(GIVEN RECORDS begins)

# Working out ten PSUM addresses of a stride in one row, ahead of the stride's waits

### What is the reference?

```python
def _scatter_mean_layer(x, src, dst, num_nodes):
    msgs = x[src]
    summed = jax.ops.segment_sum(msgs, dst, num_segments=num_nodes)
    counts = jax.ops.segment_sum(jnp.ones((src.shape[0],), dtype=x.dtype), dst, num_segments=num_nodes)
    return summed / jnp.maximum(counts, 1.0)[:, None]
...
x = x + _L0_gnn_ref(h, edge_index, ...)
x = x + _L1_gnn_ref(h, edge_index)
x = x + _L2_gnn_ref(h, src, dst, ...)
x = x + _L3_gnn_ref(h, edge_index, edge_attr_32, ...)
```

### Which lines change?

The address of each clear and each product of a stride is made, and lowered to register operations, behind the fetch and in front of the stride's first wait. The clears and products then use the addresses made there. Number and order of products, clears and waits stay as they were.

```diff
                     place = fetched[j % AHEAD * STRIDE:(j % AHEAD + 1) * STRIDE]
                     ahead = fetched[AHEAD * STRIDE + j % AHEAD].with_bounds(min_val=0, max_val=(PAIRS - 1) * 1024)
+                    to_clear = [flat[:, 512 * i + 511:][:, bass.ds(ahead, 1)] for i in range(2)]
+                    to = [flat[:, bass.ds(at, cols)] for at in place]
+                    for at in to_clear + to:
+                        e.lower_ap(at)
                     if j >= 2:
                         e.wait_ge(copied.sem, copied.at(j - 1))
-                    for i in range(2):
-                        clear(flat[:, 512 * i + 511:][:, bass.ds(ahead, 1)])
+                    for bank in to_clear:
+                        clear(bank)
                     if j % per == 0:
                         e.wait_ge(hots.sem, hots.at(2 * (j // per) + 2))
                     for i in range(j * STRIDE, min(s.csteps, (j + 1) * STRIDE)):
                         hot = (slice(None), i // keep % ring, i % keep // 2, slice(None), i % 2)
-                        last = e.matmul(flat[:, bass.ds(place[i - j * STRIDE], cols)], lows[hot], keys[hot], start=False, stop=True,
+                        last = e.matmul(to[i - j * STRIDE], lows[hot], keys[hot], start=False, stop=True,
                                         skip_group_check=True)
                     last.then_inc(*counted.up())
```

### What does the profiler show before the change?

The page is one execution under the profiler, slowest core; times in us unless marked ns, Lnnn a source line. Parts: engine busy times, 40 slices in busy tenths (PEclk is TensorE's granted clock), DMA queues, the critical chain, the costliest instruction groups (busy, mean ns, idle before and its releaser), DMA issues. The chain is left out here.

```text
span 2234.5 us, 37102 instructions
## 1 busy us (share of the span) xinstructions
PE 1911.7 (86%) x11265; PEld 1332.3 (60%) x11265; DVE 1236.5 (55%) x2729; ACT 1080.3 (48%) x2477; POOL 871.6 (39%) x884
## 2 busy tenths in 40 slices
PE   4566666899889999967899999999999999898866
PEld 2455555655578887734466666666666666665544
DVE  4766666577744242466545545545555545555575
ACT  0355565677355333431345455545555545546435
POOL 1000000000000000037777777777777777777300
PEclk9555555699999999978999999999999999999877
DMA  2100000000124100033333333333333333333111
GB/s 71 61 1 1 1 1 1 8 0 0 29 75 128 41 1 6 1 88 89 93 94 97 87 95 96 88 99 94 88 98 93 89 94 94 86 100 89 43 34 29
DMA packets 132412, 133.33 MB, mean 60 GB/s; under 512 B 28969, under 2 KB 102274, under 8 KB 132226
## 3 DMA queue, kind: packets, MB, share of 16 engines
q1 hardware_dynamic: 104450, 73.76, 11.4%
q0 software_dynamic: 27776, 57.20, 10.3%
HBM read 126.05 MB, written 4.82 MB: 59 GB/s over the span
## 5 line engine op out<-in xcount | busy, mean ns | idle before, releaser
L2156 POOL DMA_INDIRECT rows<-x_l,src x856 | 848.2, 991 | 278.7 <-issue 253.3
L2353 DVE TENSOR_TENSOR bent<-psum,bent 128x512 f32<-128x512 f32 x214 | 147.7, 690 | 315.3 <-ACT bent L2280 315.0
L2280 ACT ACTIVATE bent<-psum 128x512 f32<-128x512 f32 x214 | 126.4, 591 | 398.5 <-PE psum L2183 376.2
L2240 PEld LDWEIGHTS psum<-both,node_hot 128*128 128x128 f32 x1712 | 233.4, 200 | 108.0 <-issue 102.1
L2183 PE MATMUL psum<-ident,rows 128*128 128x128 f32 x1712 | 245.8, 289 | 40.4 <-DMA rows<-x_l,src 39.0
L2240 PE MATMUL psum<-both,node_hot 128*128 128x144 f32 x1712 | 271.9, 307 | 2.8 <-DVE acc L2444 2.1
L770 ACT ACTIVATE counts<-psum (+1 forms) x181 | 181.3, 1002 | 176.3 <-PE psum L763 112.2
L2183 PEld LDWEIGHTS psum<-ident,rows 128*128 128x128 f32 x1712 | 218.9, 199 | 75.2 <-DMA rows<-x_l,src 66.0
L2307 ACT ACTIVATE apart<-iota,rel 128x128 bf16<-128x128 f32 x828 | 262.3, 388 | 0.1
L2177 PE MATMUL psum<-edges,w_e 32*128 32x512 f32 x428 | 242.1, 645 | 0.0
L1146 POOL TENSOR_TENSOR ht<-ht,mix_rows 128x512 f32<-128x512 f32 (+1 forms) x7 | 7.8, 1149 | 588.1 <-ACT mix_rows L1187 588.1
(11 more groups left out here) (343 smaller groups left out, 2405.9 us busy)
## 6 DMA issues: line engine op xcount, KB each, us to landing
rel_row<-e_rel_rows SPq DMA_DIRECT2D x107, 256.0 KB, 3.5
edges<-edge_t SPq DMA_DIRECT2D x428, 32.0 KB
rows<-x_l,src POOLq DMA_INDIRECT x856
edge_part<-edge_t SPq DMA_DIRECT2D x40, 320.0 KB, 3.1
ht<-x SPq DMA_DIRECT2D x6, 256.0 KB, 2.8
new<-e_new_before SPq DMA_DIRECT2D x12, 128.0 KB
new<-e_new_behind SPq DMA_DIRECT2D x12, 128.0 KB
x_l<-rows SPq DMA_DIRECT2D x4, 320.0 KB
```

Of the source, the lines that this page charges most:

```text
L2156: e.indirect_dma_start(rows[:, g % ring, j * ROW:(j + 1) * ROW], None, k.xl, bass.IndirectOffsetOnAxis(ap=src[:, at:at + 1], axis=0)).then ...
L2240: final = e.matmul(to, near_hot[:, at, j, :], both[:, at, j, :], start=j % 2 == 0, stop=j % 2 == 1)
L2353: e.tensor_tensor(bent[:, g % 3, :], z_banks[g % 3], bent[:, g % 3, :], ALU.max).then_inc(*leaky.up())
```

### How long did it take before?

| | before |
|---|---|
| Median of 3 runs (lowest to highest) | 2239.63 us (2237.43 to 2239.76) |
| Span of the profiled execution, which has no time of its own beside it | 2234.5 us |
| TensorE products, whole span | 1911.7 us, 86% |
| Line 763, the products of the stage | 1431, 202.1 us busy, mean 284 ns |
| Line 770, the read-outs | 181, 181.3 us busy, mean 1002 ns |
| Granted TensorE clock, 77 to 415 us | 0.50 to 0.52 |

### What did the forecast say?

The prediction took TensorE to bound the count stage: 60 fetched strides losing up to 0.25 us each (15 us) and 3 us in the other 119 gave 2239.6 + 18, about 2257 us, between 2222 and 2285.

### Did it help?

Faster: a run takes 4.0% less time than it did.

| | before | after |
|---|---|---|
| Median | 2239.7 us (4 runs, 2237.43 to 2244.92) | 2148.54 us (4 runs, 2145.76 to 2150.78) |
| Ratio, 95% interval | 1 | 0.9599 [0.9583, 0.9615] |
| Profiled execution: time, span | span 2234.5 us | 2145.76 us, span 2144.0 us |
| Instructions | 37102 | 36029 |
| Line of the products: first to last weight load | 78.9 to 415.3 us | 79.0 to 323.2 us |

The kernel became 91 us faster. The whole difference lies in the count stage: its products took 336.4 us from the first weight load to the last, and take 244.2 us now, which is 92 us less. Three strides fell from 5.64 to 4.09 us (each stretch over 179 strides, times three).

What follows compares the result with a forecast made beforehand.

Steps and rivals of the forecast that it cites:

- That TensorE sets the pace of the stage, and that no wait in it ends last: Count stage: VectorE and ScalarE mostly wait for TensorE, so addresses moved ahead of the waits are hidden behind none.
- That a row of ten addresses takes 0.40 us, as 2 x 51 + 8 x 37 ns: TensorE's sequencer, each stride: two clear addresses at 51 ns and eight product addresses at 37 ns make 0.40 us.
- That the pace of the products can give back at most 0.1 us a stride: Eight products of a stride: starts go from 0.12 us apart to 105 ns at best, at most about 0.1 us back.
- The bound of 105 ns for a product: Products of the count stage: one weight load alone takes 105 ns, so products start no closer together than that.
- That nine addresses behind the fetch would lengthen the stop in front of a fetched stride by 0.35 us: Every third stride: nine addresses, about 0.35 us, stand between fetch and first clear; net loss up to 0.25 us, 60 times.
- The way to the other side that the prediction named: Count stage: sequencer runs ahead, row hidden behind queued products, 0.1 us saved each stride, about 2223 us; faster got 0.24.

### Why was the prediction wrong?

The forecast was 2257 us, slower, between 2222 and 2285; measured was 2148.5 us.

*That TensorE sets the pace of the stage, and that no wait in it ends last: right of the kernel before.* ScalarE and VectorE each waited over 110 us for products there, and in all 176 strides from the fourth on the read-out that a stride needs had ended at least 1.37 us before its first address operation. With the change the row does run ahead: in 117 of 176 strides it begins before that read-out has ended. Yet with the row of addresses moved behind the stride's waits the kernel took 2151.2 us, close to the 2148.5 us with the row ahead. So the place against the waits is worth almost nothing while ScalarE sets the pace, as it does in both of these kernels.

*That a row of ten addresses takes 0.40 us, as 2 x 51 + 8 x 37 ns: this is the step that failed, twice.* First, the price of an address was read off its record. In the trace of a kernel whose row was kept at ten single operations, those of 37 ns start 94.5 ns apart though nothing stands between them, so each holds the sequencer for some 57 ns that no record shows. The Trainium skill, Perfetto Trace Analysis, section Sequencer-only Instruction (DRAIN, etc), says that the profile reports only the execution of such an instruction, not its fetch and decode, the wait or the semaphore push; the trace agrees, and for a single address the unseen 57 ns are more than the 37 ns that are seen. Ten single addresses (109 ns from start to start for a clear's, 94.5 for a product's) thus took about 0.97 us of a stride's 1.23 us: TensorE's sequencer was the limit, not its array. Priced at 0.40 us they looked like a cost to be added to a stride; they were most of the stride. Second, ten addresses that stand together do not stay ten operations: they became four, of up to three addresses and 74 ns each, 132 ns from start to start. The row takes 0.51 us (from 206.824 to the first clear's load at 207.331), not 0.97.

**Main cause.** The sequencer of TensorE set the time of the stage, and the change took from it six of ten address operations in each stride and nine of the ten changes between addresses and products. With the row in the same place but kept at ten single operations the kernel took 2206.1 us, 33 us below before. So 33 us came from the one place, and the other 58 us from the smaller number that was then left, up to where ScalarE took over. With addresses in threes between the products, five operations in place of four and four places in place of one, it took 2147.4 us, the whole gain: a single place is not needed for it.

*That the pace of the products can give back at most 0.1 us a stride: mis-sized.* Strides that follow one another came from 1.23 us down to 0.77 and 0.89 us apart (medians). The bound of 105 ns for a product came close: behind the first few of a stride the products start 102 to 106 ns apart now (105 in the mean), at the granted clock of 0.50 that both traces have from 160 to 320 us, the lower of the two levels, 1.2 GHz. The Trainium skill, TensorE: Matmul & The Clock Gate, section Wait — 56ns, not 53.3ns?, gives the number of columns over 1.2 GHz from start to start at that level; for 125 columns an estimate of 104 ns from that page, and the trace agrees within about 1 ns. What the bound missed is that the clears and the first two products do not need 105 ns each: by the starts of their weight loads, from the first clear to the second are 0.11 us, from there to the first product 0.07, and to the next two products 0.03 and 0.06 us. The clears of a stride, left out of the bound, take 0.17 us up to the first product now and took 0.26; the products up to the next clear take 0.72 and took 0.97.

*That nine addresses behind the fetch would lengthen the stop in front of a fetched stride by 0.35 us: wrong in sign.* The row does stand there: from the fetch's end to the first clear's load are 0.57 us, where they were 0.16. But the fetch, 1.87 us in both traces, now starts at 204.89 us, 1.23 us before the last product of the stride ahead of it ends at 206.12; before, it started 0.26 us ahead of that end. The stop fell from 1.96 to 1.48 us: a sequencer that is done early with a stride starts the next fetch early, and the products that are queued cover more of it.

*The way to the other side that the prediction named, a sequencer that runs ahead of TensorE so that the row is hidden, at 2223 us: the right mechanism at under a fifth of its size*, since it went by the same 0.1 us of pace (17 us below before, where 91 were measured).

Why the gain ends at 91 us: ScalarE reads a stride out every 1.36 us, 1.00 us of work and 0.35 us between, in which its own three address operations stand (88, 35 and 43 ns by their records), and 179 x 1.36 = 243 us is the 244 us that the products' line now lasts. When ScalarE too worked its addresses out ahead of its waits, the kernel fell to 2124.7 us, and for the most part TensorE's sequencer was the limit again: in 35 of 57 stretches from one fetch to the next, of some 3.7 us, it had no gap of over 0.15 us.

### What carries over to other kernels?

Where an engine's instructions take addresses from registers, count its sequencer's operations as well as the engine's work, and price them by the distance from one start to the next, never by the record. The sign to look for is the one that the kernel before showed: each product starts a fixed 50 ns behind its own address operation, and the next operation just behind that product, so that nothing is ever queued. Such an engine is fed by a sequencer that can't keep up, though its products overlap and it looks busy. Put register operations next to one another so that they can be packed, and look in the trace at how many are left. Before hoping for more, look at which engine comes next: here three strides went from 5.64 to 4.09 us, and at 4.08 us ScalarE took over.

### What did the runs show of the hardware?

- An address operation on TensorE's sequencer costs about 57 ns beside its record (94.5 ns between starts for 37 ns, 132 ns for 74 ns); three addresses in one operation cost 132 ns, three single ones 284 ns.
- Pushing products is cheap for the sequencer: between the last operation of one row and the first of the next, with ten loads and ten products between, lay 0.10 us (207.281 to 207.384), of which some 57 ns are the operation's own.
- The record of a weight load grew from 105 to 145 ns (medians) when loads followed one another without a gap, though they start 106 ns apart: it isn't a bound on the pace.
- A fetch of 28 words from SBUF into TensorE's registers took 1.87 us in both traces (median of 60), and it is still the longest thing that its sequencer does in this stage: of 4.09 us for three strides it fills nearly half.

(GIVEN RECORDS ends)

■ TASK BRIEF: Copy out each line from the preceding entries that mentions the word "edges".

■ RESPONSE TO THE EXERCISE:
L2177 PE MATMUL psum<-edges,w_e 32*128 32x512 f32 x428 | 242.1, 645 | 0.0
edges<-edge_t SPq DMA_DIRECT2D x428, 32.0 KB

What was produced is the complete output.